Original comment by aaron.ma...@gmail.com on 1 Oct 2013 at 7:17

GoogleCodeExporter commented 8 years ago
Hello. I am new here and I am following this discussion. I will be deploying a 
web-based POS system that is currently in development as a beta test inside of 
a store this weekend, so for now I will be using jZebra in a controlled 
environment. I currently used Aaron's files, followed the install instructions, 
and it was successful. However I need it for the PDF-Renderer as well, as my 
POS system uses a label printer printed from a PHP-generated PDF in addition to 
a receipt printer. Arron if you can do the same thing for PDFRenderer-0.9.1.jar 
that will be great. (P.S. this is a much better alternative to downgrading 
Java, as I was about to do until I saw these posts)

-Alex

Original comment by alex.b...@gmail.com on 1 Oct 2013 at 7:26

GoogleCodeExporter commented 8 years ago
@Alex,

Here is what you requested with the required cert for the pdf render. hope this 
helps you

-Aaron

Original comment by aaron.ma...@gmail.com on 1 Oct 2013 at 7:48

Attachments:

GoogleCodeExporter commented 8 years ago
@Aaron

Thanks! Just to be safe I did install the certificates in the PDFRenderer.zip 
in addition to the ones in the jZebraCertJar.zip. Are these the same 
certificates? I am asking because I want to know if I would be able to step 
some steps next time I do this on another computer.

-Alex

Original comment by alex.b...@gmail.com on 1 Oct 2013 at 9:25

GoogleCodeExporter commented 8 years ago
You need both of them yes, i suppose i could combine them both, but that might 
take some more finagling on my part lol. If you want my recommendation, learn 
the Keytool function because it has an import tool , and with that you can 
write a script to auto import these and then you could use that to deploy to 1 
or 1,000 machines all at once. But for now, import both the certificates. I am 
not sure if Tres want's to add these files to the free version, if he does, 
then i can try and make one cert, but This is not my real job and I have many 
responsibilities lol, so we shall see. Glad this worked for you though!

-Aaron

Original comment by aaron.ma...@gmail.com on 1 Oct 2013 at 9:50

GoogleCodeExporter commented 8 years ago
@Aaron,

> I am not sure if Tres want's to add these files to the free version

I use NetBeans + ANT to do my signing with the project's bundled keystore.  I 
will attempt to export the certificate from the existing keystore tonight to 
provide this same functionality as you've illustrated.  If it works, I'll offer 
the certificate that matches in the downloads.

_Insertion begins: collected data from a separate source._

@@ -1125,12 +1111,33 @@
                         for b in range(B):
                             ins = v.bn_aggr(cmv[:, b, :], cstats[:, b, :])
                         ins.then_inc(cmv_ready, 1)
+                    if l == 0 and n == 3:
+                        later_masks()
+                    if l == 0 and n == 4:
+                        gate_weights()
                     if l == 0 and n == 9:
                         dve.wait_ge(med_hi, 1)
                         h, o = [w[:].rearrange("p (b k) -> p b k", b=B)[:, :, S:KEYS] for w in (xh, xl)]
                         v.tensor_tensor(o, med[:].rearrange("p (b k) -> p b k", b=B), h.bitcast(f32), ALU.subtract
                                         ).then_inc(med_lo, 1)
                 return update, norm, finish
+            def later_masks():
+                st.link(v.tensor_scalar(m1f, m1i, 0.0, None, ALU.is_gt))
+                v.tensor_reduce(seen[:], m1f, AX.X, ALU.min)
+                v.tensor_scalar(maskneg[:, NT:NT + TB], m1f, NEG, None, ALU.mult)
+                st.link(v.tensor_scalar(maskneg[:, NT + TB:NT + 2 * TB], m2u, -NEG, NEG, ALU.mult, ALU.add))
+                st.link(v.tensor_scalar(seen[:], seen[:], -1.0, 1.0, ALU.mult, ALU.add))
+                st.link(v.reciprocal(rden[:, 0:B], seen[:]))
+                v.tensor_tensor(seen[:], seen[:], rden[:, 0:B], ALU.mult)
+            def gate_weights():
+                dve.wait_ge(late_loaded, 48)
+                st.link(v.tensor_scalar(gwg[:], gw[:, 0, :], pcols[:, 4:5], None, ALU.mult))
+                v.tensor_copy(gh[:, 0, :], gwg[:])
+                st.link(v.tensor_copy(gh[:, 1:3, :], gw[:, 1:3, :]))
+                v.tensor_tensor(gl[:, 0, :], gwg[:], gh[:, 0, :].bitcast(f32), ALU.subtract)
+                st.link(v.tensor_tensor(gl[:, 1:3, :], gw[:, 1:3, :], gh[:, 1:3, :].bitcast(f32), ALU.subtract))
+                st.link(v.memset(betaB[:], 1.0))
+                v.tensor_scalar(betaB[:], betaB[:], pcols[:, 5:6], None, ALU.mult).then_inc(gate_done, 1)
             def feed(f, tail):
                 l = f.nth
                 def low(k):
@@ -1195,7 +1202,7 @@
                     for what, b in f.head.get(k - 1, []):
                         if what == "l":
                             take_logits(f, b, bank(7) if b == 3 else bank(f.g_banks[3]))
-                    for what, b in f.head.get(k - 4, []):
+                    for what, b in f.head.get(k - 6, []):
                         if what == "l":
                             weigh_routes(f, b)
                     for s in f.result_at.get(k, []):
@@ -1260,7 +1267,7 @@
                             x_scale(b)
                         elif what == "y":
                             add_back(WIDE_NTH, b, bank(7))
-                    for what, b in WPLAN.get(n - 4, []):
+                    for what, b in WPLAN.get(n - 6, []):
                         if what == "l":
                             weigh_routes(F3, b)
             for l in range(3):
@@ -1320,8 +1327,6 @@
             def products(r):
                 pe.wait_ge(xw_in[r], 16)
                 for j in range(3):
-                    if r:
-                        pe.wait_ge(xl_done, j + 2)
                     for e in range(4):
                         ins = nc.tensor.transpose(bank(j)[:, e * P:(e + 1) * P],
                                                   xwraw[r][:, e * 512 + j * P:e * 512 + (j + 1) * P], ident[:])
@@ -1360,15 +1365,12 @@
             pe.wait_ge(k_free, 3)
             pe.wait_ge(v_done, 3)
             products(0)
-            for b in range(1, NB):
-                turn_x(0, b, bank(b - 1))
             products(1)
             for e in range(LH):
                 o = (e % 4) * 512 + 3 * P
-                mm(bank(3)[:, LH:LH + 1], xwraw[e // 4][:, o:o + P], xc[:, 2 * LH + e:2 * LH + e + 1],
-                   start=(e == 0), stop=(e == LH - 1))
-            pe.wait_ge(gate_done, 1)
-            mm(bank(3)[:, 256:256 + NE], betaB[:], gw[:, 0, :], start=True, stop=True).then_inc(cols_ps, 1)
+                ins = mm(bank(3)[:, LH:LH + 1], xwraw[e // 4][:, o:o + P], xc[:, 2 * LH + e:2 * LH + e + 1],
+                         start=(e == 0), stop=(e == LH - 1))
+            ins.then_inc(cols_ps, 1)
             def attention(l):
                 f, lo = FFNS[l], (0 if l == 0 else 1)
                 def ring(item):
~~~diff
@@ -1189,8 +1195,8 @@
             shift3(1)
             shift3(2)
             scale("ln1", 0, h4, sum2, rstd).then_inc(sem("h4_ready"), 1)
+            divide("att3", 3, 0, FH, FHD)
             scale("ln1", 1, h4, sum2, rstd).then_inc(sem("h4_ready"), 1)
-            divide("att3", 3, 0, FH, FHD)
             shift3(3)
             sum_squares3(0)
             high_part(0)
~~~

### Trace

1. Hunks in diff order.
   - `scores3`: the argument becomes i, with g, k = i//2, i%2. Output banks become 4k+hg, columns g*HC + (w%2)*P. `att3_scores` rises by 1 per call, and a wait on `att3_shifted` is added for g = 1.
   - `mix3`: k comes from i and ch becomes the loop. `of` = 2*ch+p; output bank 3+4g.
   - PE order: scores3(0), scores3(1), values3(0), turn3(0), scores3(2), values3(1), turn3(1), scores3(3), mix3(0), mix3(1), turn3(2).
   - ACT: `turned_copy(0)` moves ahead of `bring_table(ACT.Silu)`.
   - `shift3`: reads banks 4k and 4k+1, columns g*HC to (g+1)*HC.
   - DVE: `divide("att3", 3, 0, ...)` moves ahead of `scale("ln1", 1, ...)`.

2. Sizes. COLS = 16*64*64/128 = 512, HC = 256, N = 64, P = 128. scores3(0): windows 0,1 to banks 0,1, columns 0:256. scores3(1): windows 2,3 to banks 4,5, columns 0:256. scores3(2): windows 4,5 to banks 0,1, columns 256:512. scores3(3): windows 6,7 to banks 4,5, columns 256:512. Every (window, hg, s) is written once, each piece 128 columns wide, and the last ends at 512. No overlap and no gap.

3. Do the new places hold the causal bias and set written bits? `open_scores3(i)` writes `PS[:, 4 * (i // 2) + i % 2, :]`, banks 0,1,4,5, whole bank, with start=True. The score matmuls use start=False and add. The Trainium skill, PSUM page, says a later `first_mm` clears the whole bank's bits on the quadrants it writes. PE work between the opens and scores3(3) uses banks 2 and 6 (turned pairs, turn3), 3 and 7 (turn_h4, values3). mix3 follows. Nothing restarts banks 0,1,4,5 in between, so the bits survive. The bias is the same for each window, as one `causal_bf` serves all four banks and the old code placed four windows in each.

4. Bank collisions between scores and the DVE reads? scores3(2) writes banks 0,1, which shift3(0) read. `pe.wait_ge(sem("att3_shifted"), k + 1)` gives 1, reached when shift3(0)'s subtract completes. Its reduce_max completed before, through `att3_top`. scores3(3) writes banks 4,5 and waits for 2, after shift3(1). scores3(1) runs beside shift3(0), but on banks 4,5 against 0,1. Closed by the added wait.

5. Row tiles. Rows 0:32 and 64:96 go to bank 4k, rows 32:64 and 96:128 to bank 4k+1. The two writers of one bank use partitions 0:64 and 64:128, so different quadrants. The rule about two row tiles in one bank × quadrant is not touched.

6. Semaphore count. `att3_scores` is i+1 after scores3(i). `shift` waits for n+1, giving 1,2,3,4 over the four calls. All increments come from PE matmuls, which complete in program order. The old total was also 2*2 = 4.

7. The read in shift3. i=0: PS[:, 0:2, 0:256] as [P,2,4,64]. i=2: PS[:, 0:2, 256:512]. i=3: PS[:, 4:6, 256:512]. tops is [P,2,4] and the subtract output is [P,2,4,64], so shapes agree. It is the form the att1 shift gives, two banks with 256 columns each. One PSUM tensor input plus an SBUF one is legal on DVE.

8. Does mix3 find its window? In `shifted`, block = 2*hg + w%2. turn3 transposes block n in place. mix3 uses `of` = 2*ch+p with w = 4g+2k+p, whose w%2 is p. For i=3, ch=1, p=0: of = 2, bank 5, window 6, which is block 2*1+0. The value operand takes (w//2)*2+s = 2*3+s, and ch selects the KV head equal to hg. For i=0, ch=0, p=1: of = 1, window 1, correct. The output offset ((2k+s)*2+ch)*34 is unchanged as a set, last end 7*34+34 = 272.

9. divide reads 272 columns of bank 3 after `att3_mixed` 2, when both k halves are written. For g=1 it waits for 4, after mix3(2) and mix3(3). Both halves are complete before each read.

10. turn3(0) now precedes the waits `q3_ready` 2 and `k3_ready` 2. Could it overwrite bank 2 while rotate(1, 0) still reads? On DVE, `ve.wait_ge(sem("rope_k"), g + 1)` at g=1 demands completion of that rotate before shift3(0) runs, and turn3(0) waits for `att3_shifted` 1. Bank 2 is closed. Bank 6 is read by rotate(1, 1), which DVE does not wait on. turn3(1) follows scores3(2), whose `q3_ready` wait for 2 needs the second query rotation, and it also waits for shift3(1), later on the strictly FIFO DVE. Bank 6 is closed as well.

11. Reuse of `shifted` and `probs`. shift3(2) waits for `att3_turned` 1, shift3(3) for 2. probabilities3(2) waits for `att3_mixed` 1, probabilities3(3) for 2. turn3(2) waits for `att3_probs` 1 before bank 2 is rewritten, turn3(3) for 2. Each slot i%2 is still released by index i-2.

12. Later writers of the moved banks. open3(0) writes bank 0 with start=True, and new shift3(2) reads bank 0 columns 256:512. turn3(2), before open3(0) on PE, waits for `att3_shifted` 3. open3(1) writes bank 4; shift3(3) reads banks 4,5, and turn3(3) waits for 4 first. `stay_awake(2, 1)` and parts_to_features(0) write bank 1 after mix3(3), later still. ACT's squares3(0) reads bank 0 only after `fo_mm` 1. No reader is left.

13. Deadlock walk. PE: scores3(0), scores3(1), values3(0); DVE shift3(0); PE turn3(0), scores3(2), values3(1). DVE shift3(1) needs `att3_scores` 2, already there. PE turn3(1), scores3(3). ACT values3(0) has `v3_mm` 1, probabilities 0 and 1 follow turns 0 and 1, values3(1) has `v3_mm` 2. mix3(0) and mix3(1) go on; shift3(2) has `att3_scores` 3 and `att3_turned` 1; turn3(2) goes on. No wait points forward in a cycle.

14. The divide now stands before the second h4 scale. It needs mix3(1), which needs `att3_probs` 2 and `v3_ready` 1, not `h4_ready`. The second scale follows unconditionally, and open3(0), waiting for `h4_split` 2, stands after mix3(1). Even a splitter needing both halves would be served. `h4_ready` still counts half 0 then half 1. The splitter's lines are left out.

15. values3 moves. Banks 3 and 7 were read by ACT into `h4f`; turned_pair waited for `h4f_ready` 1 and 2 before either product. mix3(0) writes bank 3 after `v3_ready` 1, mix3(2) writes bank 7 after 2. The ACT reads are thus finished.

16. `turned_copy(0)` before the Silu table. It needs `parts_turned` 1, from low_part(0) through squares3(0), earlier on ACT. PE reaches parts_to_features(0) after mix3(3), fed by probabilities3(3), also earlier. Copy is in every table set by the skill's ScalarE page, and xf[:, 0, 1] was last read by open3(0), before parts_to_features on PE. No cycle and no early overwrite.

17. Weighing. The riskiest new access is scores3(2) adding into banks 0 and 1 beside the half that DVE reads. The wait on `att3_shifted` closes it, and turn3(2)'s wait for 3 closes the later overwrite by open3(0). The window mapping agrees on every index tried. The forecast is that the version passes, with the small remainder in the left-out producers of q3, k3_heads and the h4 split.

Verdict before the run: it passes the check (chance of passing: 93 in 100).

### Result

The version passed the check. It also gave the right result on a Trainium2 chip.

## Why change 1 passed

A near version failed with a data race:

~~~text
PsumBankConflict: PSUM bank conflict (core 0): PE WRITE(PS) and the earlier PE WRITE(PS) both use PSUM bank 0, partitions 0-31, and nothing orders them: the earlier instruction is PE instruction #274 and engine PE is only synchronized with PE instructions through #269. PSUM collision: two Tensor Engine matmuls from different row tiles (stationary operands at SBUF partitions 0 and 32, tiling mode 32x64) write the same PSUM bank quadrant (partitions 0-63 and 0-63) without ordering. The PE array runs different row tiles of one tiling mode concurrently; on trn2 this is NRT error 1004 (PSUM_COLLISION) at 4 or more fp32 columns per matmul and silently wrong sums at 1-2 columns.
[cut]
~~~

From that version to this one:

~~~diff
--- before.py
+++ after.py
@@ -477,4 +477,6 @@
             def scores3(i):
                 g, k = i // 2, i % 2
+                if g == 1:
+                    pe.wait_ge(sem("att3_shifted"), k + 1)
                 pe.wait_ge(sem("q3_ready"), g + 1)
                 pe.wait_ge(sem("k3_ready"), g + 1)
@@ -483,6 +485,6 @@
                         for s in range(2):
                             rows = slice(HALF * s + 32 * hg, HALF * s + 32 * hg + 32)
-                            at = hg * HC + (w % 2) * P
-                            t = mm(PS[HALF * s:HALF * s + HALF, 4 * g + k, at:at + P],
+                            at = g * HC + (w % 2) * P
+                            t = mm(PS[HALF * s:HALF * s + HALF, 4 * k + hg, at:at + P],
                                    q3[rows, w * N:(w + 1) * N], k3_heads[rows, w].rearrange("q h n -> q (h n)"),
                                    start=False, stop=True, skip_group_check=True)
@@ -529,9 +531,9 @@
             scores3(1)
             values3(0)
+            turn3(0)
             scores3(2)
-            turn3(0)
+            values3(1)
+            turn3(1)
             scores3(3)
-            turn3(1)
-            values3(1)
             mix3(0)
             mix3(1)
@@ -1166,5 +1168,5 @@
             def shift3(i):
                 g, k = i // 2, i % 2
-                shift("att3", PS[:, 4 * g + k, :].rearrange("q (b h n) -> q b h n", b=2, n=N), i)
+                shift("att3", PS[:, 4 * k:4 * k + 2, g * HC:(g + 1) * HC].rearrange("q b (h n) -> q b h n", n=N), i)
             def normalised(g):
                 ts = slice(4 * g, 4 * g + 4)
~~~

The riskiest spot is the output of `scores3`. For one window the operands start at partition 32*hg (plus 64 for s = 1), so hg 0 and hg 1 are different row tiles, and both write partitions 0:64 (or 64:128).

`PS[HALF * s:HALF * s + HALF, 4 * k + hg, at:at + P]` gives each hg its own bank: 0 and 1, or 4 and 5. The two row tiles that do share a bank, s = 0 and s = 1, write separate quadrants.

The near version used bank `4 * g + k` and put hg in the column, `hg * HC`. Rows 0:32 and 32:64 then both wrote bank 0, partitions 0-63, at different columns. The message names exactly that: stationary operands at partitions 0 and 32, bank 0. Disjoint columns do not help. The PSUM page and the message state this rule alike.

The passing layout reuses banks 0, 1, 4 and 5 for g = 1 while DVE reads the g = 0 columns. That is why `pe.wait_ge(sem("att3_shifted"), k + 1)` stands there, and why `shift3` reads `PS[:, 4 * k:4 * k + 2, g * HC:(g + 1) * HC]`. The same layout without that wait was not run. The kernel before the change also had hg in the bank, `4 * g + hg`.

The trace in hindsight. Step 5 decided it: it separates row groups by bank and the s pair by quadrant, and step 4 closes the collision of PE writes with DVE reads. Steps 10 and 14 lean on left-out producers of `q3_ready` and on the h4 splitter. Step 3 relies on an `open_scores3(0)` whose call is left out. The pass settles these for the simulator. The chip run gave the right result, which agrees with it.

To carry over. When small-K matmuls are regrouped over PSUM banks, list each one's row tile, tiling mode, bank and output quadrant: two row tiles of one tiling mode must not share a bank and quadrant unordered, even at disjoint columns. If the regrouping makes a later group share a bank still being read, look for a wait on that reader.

Since the keystore and password for the *free version* are public, (therefor 
anyone could sign a java program with it) this leaves the possibility of an 
attacker reusing this certificate for malicious purposes, so it is not 
recommended for computers with sensitive data, government computers, shared 
computers, users with administrative or domain-wide credentials, or any 
non-kiosk type computer.

I'll try Aaron's instructions out now and see if I can get this free 
certificate generated.

Again, I *highly* recommend most people use a Trusted Root certificate by 
signing the code yourself or by purchasing support via qzindustries.com.

-Tres

Original comment by tres.fin...@gmail.com on 2 Oct 2013 at 1:44

GoogleCodeExporter commented 8 years ago
@Aaron,

I attempted to export a certificate from qz.ks without success.

I was able to export a CER, which imported fine into IE, Windows.  I renamed it 
to a CSR which imported fine into Java as well, but this did not suppress the 
oracle warning dialog.

-Tres

Original comment by tres.fin...@gmail.com on 2 Oct 2013 at 3:13

GoogleCodeExporter commented 8 years ago
It works.. you should import to *Certificate Type: Signer CA*

But if you have a lot of users and dont have access to their desktop, the 
solution is non free version

Original comment by superbiji on 2 Oct 2013 at 8:32

GoogleCodeExporter commented 8 years ago
@superbiji:  That worked.  As a courtesy, I've attached the Self-Signed 
certificates that will remove this message for the free version.  They've also 
been added to the downloads.

https://code.google.com/p/jzebra/downloads/detail?name=qz-free%20certs.zip

-Tres

Original comment by tres.fin...@gmail.com on 3 Oct 2013 at 4:16

GoogleCodeExporter commented 8 years ago
This issue is as fixed as it is going to be.  There are three options available 
to circumvent this issue, none of which can be completed with code changes:

1.  Downgrade Java to 7u25 or earlier
        or
2.  Install the qz-free certs on every PC to Java Security *Certificate Type: 
Signer CA*
        or
3.  Purchase the premium supported version from qzindustries.com

There are security implications with options 1 and 2, so please consider your 
environment's security when picking one of the above options.

-Tres

Original comment by tres.fin...@gmail.com on 3 Oct 2013 at 4:22

Attachments:

GoogleCodeExporter commented 8 years ago
Happy to see my solution seems to work for most people. Hope everything works 
well from here on out ! 

Original comment by aaron.ma...@gmail.com on 3 Oct 2013 at 4:35

GoogleCodeExporter commented 8 years ago
Hi guys, first of all, nice work!

Couple of questions:
1 - do we have to regenerate the free certificate everytime there is a new 
version of jzebra?

2 - using windows vista premium here, I had to use these commands instead of 
the ones provided in the doc (mainly the last line has been modified):
keytool -genkey -keystore myKeystore -validity 3650 -alias myAlias
jarsigner -keystore myKeystore jzebra.jar myAlias
keytool -exportcert -keystore myKeystore -alias myAlias -file example.cer

and I used the 1.5.6 version of jzebra that came from the download section as a 
base to generate the certificate. Not sure what happened, but the generated 
certificate didn't work. I still have the same nasty popup coming up once I 
installed the certificate. (which doesn't happen with Tres' certificate). Do we 
have to enter the same info as Tres when generating our free certificate (city, 
organization,...)? What about passphrase? does it matter? (used the default one 
"changeit")
It looks the the encryption is not the same as the one that Tres used. one is 
DSA, the other is RSA.

3 - with the free certificate, which jzebra.jar file are we meant to use on our 
server in the end? the orignial one from code.google.com, or the "inflated one" 
modified by the first command entered in n°2?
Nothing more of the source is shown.